▸ Data to use
----

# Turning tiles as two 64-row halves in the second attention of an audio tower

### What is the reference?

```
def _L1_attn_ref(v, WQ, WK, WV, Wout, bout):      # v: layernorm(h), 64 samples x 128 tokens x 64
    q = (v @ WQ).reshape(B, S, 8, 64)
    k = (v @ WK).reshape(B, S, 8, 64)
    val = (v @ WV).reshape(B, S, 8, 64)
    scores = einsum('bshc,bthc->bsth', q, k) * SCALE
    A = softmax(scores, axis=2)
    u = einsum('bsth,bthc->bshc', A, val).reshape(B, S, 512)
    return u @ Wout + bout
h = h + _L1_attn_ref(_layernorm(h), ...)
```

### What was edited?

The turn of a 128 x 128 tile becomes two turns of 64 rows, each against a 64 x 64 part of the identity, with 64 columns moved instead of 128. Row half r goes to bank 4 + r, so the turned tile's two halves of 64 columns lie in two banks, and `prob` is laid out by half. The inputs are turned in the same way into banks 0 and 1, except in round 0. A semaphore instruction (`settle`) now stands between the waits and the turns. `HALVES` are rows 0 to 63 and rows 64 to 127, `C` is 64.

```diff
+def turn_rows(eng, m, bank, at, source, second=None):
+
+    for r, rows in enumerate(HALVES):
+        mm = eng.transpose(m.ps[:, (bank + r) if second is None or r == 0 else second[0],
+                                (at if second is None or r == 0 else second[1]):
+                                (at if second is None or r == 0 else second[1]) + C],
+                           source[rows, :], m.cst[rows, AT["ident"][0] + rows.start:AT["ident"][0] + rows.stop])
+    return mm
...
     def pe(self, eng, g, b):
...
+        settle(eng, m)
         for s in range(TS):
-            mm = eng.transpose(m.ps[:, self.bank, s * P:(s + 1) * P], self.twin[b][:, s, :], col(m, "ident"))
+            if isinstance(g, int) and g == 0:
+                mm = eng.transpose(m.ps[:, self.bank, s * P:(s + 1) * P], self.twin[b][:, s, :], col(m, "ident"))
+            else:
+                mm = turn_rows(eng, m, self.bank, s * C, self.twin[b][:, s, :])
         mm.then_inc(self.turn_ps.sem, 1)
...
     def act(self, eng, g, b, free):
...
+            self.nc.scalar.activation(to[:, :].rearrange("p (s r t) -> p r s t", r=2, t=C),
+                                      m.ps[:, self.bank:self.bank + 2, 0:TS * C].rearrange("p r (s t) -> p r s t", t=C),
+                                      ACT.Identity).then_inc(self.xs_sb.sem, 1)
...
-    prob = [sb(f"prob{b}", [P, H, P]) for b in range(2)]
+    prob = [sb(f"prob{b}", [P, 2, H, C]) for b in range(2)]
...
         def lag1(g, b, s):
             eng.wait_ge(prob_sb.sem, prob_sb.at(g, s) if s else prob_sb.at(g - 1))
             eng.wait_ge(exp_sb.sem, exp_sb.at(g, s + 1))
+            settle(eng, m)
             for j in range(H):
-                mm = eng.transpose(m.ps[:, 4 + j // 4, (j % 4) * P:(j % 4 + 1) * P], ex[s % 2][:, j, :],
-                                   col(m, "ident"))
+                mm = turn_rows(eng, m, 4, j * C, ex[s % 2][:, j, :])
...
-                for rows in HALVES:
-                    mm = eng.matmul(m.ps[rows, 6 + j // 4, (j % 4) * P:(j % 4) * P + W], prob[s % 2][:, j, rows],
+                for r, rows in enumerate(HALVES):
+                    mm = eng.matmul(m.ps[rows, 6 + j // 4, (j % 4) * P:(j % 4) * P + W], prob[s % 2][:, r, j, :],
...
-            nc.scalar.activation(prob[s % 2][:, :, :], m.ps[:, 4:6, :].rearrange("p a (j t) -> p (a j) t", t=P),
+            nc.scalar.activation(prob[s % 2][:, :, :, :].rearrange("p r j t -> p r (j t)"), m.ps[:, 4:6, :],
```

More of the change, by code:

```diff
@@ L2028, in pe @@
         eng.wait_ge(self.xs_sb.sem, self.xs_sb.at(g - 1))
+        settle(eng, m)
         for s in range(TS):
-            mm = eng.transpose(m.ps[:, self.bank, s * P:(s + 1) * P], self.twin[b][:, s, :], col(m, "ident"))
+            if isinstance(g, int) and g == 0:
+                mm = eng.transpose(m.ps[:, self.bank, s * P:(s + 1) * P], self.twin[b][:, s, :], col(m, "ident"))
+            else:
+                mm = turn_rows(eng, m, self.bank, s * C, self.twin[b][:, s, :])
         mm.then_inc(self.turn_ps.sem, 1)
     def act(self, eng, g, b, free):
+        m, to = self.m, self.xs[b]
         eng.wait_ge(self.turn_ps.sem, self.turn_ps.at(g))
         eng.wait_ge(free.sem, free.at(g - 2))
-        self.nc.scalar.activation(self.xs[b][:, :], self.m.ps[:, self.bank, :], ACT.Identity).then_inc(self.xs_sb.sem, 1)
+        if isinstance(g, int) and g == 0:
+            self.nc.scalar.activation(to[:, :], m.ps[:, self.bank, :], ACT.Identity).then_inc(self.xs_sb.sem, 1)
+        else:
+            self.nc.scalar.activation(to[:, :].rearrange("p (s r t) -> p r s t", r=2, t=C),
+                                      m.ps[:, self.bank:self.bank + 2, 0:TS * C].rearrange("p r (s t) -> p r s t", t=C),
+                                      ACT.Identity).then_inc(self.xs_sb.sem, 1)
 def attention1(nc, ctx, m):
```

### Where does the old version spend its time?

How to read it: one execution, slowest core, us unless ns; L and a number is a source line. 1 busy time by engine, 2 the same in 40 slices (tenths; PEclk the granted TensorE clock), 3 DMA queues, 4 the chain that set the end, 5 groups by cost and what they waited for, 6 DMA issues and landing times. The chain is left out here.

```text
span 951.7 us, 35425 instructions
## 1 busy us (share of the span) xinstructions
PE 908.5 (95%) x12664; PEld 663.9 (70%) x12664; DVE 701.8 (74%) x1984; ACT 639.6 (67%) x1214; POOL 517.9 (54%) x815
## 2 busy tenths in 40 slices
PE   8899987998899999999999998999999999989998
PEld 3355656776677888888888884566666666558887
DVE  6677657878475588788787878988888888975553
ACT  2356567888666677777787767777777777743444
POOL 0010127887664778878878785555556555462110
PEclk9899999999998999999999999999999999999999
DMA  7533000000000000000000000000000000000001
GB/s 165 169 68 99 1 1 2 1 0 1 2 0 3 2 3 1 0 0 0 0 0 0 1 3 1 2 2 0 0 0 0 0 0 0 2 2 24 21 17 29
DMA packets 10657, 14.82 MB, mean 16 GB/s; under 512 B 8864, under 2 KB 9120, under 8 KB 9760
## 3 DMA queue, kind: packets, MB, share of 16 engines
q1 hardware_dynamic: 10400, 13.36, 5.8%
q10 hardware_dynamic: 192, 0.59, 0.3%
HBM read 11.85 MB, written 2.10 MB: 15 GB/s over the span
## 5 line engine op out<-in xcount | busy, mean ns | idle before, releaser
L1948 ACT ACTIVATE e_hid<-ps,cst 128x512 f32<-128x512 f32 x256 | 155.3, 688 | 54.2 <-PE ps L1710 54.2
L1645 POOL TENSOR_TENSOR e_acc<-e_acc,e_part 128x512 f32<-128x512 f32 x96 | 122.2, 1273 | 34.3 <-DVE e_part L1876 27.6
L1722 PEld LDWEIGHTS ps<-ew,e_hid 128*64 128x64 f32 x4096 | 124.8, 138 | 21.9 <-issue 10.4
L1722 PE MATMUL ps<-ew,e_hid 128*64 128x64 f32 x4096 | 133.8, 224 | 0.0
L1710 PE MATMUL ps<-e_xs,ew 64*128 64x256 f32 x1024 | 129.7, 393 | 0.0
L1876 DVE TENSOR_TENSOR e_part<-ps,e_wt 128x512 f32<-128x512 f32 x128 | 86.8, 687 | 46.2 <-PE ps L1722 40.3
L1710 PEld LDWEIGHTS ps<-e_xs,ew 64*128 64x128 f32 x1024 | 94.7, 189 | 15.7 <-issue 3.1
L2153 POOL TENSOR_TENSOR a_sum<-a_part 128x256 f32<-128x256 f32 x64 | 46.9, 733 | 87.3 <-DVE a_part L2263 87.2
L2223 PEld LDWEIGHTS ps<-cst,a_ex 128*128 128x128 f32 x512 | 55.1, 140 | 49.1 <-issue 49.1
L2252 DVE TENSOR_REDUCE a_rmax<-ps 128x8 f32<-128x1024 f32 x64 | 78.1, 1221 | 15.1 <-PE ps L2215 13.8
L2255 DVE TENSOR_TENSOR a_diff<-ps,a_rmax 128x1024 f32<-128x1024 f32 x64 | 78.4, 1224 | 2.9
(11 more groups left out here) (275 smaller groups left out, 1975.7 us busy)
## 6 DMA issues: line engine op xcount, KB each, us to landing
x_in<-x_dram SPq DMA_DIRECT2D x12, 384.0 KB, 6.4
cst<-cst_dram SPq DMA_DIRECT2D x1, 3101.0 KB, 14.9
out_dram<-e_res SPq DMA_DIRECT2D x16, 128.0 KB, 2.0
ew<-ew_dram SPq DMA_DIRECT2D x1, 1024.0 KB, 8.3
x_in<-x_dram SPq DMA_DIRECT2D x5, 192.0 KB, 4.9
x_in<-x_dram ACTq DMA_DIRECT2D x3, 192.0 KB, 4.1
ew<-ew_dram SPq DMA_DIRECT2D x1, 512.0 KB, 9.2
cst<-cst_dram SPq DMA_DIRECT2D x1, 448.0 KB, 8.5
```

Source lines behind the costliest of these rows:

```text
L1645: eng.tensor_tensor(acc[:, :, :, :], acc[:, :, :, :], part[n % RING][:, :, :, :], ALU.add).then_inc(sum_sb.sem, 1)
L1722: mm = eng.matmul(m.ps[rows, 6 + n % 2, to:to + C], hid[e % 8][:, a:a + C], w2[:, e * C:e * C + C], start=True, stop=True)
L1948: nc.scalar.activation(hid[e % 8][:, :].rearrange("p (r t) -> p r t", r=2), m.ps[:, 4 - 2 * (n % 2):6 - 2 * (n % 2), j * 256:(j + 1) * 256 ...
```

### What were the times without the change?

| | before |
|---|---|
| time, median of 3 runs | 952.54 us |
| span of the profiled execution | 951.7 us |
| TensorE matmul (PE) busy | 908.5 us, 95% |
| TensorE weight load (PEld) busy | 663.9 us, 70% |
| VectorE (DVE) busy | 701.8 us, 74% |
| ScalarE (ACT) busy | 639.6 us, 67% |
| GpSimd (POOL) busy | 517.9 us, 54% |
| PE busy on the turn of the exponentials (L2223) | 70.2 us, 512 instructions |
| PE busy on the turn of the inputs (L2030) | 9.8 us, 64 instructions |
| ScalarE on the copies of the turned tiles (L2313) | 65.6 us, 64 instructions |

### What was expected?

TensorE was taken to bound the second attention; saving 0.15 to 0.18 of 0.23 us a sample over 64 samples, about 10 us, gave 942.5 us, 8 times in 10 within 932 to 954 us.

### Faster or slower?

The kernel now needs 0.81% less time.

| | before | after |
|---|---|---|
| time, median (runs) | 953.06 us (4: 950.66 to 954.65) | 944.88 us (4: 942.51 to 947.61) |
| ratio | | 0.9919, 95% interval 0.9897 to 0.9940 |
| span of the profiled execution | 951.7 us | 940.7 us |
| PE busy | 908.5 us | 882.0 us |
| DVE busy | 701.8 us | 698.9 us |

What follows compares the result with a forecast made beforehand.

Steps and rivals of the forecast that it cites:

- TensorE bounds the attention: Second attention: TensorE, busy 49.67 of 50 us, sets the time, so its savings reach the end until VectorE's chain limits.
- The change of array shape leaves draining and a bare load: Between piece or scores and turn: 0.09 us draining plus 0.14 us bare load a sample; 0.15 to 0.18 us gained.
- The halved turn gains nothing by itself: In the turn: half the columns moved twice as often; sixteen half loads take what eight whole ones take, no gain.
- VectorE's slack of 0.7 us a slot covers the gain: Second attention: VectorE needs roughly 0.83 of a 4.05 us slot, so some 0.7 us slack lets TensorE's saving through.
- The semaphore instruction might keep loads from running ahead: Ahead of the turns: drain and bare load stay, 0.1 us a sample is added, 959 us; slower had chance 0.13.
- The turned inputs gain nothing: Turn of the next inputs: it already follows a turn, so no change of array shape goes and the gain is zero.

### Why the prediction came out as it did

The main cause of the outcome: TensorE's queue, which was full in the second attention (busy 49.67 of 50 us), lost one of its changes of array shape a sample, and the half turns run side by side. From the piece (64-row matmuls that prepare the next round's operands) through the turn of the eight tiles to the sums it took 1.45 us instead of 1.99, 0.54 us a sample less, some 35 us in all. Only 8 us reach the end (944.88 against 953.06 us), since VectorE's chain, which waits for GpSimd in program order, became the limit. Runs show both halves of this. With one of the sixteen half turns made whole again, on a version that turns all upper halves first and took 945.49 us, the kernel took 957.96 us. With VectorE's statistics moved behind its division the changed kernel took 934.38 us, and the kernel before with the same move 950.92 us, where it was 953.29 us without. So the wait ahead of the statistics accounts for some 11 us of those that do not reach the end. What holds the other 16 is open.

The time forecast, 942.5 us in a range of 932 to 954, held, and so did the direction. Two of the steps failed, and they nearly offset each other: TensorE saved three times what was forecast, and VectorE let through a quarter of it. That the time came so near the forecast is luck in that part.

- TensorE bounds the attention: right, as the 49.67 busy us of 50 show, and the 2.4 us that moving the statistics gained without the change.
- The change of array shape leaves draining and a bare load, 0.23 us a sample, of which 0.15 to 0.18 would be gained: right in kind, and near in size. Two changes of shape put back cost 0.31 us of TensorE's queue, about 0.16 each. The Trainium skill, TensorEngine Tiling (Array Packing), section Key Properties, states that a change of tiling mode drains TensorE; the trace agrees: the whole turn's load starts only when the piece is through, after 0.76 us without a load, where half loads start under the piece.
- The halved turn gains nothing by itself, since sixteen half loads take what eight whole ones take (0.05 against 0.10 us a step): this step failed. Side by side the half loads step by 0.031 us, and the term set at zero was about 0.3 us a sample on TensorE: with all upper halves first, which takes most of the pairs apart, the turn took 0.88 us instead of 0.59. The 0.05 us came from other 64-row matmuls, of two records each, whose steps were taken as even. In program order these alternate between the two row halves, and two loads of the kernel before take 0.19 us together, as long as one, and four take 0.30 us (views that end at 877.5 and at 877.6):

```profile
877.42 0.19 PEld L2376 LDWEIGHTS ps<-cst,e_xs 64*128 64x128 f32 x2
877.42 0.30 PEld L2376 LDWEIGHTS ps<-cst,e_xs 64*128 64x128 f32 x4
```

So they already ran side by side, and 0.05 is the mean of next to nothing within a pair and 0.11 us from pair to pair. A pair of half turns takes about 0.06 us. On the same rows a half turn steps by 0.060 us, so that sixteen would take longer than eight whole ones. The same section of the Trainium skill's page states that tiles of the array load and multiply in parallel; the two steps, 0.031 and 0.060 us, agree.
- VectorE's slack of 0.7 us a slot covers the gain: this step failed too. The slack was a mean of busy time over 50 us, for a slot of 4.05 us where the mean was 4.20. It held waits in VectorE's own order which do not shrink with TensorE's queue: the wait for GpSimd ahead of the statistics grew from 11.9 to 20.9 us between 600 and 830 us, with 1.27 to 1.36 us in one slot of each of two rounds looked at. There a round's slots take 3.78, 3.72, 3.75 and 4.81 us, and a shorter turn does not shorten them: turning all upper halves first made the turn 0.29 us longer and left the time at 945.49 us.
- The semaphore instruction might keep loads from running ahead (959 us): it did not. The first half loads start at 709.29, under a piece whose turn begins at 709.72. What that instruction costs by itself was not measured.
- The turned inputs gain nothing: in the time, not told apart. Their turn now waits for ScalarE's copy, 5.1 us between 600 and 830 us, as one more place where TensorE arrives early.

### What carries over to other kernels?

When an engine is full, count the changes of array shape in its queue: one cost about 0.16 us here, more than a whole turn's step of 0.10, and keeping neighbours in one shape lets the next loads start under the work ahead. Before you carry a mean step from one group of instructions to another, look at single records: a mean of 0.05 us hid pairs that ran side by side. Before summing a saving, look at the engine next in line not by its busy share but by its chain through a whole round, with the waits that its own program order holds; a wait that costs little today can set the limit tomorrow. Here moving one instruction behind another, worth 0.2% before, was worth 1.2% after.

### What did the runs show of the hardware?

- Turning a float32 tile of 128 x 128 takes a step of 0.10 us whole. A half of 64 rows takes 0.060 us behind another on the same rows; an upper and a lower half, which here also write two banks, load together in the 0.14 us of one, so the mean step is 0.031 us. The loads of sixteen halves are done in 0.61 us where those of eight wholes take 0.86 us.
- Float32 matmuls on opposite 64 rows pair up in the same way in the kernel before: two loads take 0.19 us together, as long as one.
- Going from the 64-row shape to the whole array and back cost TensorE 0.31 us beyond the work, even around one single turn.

----

▸ What you should do
Go through the records line by line, and copy each line that holds the string "apart".

▸ Solved exercise
- The halved turn gains nothing by itself, since sixteen half loads take what eight whole ones take (0.05 against 0.10 us a step): this step failed. Side by side the half loads step by 0.031 us, and the term set at zero was about 0.3 us a sample on TensorE: with all upper halves first, which takes most of the pairs apart, the turn took 0.88 us instead of 0.59. The 0.05 us came from other 64-row matmuls, of two records each, whose steps were taken as even. In program order these alternate between the two row halves, and two loads of the kernel before take 0.19 us together, as long as one, and four take 0.30 us (views that end at 877.5 and at 877.6):
- The turned inputs gain nothing: in the time, not told apart. Their turn now waits for ScalarE's copy, 5.1 us between 600 and 830 us, as one more place where TensorE arrives early.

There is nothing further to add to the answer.